Title: The SMAP level 4 carbon product for monitoring ecosystem land-atmosphere CO2 exchange

item JONES, L.A. - University Of Montana
item KIMBALL, J.S. - University Of Montana
item REICHE, R.H. - National Aeronautics And Space Administration (NASA) - Johnson Space Center
item MADANI, N. - University Of Montana
item GLASSY, J. - University Of Montana
item ARDIZZONE, J. - National Aeronautics And Space Administration (NASA) - Johnson Space Center
item COLLIANDER, A. - Jet Propulsion Laboratory
item CLEVERLY, J. - University Of Technology Sydney
item EAMUS, D. - University Of Technology Sydney
item EUSKIRCHEN, E. - University Of Alaska
item HUTLEY, L. - Charles Darwin Research Station
item MACFARLANCE, C. - Commonwealth Scientific And Industrial Research Organisation (CSIRO)
item Scott, Russell - Russ

Submitted to: IEEE Transactions on Geoscience and Remote Sensing
Publication Type: Peer Reviewed Journal
Publication Acceptance Date: 6/11/2017
Publication Date: 8/1/2017
Citation: Jones, L., Kimball, J., Reiche, R., Madani, N., Glassy, J., Ardizzone, J., Colliander, A., Cleverly, J., Eamus, D., Euskirchen, E., Hutley, L., Macfarlance, C., Scott, R.L. 2017. The SMAP level 4 carbon product for monitoring ecosystem land-atmosphere CO2 exchange. IEEE Transactions on Geoscience and Remote Sensing. 55:6517-6532.

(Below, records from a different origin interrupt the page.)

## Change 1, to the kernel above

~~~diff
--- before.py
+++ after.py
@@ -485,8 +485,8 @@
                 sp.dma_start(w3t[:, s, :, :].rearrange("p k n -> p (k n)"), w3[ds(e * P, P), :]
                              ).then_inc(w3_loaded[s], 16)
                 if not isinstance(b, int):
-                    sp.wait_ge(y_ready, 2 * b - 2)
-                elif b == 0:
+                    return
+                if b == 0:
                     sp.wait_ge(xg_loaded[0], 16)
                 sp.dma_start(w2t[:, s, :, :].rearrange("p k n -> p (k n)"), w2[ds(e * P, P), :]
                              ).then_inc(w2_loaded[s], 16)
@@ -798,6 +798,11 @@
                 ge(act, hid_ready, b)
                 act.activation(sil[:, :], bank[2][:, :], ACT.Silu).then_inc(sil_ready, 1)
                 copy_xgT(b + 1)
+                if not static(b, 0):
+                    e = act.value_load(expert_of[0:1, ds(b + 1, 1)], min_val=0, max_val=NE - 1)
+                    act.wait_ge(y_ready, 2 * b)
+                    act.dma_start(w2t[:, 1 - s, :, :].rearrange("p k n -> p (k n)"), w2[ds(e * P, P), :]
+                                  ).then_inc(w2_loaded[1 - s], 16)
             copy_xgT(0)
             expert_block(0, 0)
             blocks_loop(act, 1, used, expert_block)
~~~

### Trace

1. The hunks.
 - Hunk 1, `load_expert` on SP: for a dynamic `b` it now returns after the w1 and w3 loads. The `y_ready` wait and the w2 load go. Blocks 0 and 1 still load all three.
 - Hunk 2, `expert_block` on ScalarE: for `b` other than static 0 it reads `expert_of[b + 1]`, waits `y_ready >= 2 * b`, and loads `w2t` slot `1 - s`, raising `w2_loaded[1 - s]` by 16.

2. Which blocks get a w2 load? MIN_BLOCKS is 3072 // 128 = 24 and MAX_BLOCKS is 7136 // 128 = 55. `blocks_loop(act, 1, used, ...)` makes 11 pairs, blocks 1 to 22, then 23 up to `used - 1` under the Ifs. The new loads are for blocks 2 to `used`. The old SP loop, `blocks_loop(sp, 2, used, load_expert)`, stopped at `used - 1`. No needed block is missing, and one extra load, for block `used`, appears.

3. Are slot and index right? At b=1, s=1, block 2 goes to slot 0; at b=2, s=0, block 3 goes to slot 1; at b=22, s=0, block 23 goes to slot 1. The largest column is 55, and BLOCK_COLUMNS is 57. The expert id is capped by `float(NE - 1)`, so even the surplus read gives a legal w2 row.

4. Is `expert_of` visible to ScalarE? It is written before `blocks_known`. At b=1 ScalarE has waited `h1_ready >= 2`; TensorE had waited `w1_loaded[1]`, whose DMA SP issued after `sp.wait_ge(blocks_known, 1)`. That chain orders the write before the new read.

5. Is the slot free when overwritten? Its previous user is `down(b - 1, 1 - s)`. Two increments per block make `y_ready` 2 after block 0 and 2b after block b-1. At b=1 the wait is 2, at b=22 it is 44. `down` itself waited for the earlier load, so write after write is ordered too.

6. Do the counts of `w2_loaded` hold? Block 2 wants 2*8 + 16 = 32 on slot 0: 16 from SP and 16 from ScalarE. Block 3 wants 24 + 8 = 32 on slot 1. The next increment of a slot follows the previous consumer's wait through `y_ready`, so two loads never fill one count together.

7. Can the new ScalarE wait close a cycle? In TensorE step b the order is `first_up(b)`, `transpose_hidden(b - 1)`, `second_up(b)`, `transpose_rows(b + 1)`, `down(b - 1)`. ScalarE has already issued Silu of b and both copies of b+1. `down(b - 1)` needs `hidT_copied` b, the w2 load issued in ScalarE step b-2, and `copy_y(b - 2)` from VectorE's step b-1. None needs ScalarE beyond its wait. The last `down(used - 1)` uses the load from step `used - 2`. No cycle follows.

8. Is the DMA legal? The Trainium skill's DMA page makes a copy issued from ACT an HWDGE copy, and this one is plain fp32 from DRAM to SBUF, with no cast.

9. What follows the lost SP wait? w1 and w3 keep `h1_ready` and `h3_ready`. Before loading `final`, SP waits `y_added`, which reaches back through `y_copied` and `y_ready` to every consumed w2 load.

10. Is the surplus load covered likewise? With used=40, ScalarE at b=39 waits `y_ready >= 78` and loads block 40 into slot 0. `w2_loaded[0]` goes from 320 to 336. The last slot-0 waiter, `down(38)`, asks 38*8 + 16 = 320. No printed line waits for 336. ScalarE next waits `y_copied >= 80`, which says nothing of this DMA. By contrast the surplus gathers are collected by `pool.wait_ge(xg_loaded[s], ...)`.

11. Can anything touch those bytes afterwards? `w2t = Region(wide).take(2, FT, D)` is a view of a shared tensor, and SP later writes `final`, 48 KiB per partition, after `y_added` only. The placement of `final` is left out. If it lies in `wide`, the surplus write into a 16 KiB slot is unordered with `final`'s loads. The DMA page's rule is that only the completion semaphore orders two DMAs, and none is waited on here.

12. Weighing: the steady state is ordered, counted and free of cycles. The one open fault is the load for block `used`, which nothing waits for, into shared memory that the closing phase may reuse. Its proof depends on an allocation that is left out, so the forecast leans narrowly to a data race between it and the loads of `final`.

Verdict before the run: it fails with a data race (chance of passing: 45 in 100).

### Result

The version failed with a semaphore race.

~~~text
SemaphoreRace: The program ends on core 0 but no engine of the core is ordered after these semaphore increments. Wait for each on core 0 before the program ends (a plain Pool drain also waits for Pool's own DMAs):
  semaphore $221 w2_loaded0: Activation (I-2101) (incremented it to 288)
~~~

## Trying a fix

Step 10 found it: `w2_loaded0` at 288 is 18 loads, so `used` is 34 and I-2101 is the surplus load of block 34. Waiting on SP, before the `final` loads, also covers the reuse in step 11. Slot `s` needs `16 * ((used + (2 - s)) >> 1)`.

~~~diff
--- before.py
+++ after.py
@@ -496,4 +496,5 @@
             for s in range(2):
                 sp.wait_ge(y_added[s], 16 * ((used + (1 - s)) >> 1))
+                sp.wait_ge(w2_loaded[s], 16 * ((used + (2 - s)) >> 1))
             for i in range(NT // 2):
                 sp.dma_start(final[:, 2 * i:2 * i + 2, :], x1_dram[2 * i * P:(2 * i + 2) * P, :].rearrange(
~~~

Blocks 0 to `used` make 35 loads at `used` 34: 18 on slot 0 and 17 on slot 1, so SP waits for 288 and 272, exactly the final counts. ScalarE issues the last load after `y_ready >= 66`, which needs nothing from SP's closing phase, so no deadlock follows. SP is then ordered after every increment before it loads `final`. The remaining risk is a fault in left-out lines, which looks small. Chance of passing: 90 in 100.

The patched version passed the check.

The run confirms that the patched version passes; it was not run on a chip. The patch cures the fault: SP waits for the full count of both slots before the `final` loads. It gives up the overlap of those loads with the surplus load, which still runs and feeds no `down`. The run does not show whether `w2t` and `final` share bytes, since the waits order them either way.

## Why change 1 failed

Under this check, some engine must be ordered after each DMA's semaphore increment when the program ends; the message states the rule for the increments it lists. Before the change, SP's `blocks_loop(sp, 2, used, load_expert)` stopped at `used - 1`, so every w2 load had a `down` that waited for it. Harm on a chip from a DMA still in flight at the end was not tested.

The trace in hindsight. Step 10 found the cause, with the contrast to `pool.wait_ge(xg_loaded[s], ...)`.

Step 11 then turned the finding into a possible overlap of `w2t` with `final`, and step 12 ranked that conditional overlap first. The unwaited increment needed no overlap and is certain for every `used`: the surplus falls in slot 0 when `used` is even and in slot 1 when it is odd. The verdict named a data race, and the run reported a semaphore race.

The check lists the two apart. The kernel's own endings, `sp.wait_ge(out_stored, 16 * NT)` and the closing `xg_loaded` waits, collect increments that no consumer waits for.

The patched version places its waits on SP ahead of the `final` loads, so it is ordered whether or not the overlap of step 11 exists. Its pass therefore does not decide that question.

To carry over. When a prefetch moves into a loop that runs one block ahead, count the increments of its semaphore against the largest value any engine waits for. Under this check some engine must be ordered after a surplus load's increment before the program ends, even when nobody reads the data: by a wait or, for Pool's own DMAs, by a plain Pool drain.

Interpretive Summary: Soil moisture availability plays a major role in explaining the amount of carbon dioxide that is taken up by the global land surface. However, quantifying global soil moisture and its interactions with the carbon cycle have been obscured by a lack of continuous, accurate soil moisture observations from space. Understanding linkages between the global water and carbon cycles using global estimates of soil moisture is a major objective of the NASA Soil Moisture Active Passive (SMAP) mission. The overarching goals of this work are: 1) to link SMAP soil moisture data to inform ecosystem CO2 exchange and underlying environmental controls on vegetation growth, soil litter decomposition and respiration processes using flux tower observations; 2) to determine net CO2 exchange and component carbon flux sensitivity to global soil moisture variability; and 3) to determine whether SMAP observations provide added value over other sources of information for estimating carbon cycle flux components. The SMAP carbon cycle components provide consistent, operational global daily estimates of ecosystem-atmosphere carbon fluxes, surface stocks and their underlying environmental controls. Our initial global assessment using several independent observation benchmarks indicates that the model accuracy and performance is consistent with product design specifications and target accuracy requirements, and that the product is suitable for a range of science investigations, including drought-related impacts on vegetation growth and the terrestrial carbon cycle. The SMAP product provides a new tool for monitoring global land carbon dynamics informed by model data assimilation of SMAP satellite observations with enhanced sensor sensitivity to soil moisture and temperature conditions.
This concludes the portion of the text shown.